- Theatrical release poster
- Directed by: Jeffrey Hunt
- Written by: Anthony Jaswinski
- Produced by: Lawrence Mattis; Michael Moran;
- Starring: Sarah Hyland; Steven Krueger; Justin Chon; Clara Mamet; Sophie Dalah; Anthony Carrigan;
- Cinematography: Mike Karasick
- Edited by: JoAnne Yarrow
- Music by: Jim Dooley; Todd Haberman;
- Production companies: MarVista Entertainment; Circle of Confusion Productions;
- Distributed by: Magnet Releasing
- Release date: July 1, 2016 (United States);
- Running time: 85 minutes
- Country: United States
- Language: English
- Box office: $349,183

= Satanic (2016 film) =

2016 film by Jeffrey Hunt

Satanic is a 2016 American horror film, directed by Jeffrey Hunt, from a screenplay by Anthony Jaswinski. It stars Sarah Hyland, Steven Krueger, Justin Chon, Clara Mamet, Sophie Dalah and Anthony Carrigan.

The film was released in a limited release and through video on demand on July 1, 2016, by Magnet Releasing.

== Plot ==
The film begins with a scared female making her way through a labyrinth of pentagram-covered walls, hearing voices, trembling with fear. A figure runs past her.

A group of teenagers arrives in Los Angeles to visit several occult sites. Seth and Elise are goths and Chloe and David their friends. As they pass an abandoned building they see and photograph an unknown figure inside who is panicking.

The group registers at the Flower Hotel, where a Satanic priestess committed suicide in room 204 in 1972. During a Ouija board session, Elise claims she feels something. The group visits the Los Angeles Chapter of the Church of Satan, where patrons spit on them when they ask questions. They next visit a residence in the Hollywood Hills where Charles Manson and his followers murdered several people in 1969 including actress Sharon Tate. At the Black Door Shop, an occult and Satanic goods store, the owner asks them to leave when Seth sees a Satanic altar in the back room. The group spends the rest of the day in Venice, California. Upset about being evicted, the group decides to follow the shop owner. He enters a house and joins a Satanic ritual. A girl, later identified as Alice, appears to be an intended sacrifice. Chloe screams and the group flees to their hotel. Seth loses his phone in the commotion. The next day Alice calls them on Seth's phone.

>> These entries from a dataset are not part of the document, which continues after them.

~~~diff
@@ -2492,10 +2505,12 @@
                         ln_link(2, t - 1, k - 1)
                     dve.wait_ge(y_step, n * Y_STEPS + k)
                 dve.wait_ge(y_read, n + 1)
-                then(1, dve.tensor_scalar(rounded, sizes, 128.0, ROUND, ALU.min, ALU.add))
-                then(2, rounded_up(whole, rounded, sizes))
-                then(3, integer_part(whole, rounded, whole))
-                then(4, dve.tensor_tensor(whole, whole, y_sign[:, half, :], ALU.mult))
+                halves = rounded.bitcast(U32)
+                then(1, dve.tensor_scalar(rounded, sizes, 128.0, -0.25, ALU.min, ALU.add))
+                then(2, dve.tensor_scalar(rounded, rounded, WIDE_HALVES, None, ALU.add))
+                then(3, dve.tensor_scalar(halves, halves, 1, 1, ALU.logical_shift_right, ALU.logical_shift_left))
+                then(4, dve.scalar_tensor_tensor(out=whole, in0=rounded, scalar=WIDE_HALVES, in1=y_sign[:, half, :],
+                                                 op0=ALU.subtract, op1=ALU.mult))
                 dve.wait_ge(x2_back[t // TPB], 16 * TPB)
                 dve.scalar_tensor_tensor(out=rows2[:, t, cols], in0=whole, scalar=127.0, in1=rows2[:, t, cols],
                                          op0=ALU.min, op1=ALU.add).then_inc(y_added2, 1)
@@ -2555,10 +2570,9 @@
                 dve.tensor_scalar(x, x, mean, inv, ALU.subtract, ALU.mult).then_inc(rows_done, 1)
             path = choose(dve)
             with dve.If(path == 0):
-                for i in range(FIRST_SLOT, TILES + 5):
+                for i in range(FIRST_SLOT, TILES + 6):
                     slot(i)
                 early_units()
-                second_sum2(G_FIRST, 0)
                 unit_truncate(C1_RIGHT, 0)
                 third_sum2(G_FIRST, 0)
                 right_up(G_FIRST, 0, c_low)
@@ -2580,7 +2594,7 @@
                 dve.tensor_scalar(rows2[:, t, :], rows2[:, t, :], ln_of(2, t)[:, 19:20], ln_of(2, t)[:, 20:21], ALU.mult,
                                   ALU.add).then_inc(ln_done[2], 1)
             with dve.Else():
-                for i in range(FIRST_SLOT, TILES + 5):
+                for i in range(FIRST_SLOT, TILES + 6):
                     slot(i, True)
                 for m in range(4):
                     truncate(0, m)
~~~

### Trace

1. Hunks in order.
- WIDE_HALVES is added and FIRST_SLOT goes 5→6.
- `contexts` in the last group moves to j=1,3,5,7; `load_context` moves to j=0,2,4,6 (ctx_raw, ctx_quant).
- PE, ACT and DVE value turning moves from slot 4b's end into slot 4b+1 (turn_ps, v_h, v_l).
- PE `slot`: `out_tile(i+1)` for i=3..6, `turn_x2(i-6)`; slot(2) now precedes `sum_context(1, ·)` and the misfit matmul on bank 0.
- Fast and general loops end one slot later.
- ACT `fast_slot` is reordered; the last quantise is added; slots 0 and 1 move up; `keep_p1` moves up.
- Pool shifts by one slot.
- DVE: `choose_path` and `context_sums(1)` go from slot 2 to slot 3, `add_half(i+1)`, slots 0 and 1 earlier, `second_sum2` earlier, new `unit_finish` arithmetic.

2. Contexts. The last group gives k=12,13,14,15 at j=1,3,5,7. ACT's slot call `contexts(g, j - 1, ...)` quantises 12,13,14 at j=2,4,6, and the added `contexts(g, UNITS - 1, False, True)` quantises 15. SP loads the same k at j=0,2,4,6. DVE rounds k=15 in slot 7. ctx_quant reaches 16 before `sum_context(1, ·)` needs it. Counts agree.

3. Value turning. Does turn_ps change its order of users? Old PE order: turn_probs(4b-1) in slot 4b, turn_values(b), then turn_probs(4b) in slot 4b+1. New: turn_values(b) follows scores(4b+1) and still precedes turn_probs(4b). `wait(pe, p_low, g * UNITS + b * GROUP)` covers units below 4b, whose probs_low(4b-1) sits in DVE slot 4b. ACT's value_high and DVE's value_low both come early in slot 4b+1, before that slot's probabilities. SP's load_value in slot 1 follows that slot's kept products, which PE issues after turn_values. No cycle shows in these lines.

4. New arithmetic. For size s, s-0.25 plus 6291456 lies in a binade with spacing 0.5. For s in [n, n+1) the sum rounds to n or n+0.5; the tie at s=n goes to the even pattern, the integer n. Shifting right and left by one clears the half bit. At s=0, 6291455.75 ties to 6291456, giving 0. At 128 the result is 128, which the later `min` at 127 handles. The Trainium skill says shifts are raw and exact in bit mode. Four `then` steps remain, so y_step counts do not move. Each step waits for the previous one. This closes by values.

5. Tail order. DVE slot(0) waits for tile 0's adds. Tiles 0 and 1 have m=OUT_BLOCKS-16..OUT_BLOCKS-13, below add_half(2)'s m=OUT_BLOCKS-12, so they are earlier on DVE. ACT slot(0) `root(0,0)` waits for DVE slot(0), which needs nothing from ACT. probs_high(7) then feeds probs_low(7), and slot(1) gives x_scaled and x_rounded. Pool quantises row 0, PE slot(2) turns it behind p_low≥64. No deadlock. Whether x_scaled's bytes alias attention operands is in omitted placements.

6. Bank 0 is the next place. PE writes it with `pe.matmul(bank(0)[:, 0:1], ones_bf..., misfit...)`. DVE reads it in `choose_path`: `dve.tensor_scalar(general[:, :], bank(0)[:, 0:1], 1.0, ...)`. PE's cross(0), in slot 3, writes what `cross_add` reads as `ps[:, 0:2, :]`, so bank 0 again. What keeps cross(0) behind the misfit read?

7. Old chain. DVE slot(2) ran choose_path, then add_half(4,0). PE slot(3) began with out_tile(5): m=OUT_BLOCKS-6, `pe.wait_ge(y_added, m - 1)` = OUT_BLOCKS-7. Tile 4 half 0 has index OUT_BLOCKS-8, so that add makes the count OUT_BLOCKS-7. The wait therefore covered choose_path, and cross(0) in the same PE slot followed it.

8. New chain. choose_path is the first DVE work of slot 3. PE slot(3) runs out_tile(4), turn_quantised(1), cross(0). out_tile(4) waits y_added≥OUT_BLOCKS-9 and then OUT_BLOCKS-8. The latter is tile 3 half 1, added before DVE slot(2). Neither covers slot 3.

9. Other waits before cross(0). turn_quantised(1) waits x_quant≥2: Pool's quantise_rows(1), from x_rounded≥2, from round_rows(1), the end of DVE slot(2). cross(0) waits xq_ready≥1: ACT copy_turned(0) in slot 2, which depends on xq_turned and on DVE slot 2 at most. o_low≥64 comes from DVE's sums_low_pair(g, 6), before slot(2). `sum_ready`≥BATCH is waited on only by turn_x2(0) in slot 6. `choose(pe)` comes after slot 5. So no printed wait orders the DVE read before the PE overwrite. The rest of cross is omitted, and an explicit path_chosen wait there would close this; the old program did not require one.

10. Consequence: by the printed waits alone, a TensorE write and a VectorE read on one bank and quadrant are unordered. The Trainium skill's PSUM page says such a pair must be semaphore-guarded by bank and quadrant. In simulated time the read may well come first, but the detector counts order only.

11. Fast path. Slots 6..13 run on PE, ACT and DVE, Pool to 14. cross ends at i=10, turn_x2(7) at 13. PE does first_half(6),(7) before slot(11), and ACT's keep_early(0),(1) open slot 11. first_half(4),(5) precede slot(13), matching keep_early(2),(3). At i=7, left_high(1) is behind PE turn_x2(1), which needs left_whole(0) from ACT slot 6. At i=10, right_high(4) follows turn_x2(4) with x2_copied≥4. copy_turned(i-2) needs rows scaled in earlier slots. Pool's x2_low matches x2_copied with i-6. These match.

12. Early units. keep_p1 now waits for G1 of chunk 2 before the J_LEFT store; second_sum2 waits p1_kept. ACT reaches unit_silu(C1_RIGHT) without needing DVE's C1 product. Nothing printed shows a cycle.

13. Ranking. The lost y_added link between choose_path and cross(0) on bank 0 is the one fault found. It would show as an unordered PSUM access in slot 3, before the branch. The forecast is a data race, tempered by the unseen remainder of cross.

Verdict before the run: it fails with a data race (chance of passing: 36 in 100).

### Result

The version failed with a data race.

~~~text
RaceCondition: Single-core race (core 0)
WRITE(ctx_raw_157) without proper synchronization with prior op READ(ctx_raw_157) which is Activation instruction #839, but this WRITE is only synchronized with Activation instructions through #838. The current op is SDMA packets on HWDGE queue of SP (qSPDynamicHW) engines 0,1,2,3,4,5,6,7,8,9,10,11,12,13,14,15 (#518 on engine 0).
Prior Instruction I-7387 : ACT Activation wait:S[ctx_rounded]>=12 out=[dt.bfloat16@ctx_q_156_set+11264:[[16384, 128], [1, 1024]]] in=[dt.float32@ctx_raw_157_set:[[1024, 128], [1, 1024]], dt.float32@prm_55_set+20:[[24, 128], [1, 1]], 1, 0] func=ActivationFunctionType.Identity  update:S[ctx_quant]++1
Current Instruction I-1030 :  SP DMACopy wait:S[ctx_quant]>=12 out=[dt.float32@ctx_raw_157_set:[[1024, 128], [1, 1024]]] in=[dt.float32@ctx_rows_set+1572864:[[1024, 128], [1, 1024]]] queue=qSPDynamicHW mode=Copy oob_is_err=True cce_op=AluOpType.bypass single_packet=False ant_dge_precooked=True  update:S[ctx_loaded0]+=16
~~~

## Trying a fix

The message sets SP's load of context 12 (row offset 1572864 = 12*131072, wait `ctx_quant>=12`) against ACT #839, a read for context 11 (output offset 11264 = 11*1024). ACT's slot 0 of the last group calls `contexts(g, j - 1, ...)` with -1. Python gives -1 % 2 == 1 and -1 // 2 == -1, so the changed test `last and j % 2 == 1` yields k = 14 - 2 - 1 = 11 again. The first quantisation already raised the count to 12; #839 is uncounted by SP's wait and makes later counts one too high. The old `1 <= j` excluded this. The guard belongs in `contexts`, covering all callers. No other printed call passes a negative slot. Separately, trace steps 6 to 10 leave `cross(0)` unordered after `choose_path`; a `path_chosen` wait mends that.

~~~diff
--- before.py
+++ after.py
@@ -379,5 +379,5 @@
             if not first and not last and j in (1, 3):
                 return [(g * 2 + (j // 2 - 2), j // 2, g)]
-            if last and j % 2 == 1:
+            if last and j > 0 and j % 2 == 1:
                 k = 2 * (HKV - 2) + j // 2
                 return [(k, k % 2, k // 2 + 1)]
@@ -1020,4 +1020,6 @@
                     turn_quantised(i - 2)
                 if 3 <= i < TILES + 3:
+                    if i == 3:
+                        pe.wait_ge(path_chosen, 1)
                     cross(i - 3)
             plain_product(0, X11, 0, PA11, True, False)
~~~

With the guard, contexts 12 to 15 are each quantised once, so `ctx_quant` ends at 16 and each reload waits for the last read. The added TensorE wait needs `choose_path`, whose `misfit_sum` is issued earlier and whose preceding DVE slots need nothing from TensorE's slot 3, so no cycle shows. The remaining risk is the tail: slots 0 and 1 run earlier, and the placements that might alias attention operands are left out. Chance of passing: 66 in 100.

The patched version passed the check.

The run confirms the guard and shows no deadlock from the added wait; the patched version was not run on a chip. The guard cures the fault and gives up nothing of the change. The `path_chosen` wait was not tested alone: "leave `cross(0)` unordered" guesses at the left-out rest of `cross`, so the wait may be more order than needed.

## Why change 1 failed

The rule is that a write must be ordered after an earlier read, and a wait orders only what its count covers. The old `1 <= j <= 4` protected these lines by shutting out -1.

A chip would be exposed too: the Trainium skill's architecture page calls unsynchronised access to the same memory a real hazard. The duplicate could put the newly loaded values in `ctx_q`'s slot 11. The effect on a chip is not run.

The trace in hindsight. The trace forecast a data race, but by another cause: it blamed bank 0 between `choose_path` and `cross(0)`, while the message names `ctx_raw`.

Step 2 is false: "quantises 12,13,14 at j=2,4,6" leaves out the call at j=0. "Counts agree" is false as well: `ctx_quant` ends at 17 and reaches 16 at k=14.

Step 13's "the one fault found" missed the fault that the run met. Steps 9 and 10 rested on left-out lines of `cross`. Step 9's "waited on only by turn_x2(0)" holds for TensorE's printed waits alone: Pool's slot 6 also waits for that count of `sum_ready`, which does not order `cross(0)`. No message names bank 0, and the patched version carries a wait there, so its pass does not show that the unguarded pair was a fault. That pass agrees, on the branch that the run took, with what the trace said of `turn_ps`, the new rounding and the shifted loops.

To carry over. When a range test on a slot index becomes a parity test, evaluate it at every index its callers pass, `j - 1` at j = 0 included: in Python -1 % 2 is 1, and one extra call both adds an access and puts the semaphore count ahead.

They meet Alice and take her back to the hotel. She recognizes the room as the site of the suicide. They perform a ritual. Alice draws a pentagram on the wall, vomits and undresses, revealing scars from brands and cut marks. Then she slashes her own throat. The group reports the incident to the police and relocates to David's home. Elise uses the Ouija board to determine why Alice killed herself. David is alarmed when he discovers a pentagram drawn in condensation on a bathroom window. The group discovers the kitchen dirty, cutlery stuck in the ceiling and dead birds in the swimming pool. They return to the Black Door Shop and David aggressively interrogates the owner. The owner says they were not going to sacrifice Alice, they were expelling her from the group for being too extreme.

The group decides to leave Los Angeles. Elise suddenly feels unwell. Chloe discovers marks on Elise's belly. Elise goes into a restroom. She screams. Only her torn clothing remains and the stall is covered in scratches.

Seth enters an abandoned building when he hears Elise screaming. Chloe and David hear Seth screaming. They find three bloody marks on a pillar, then four marks carved on David's face. As he and Chloe flee the building, David vanishes. Terrorized, Chloe stumbles through a maze of sheets covered with pentagrams. She reaches a window and tries to get the attention of a passing car. The inhabitants of the car are Chloe, David, Seth and Elise, who take pictures and leave.

Chloe is unable to escape the building. She finds herself in a small dark room with scratches on the walls. Suddenly her mouth has been stitched shut and her arms have been amputated. The Devil picks up her phone and approaches her. The stitches prevent her from screaming.

==Cast==
- Sarah Hyland as Chloe
- Steven Krueger as David
- Justin Chon as Seth
- Clara Mamet as Elise
- Sophie Dalah as Alice
- Anthony Carrigan as Anthony
- Marc Barnes as James the Hotel Clerk

==Production==
In August 2014, it was announced Jeffrey Hunt would direct the film, from a screenplay by Anthony Jaswinski. Lawrence Mattis will serve as a producer on the film, while Stephen Emery will serve as an executive producer, under his Circle of Confusion Productions banner. Magnet Releasing will distribute the film.

==Release==
The film was given a limited theatrical release and was distributed through video on demand on July 1, 2016.

===Critical reception===
Satanic received negative reviews from film critics. It holds an approval rating of 0% based on 7 reviews, with a weighted average of 3.6/10.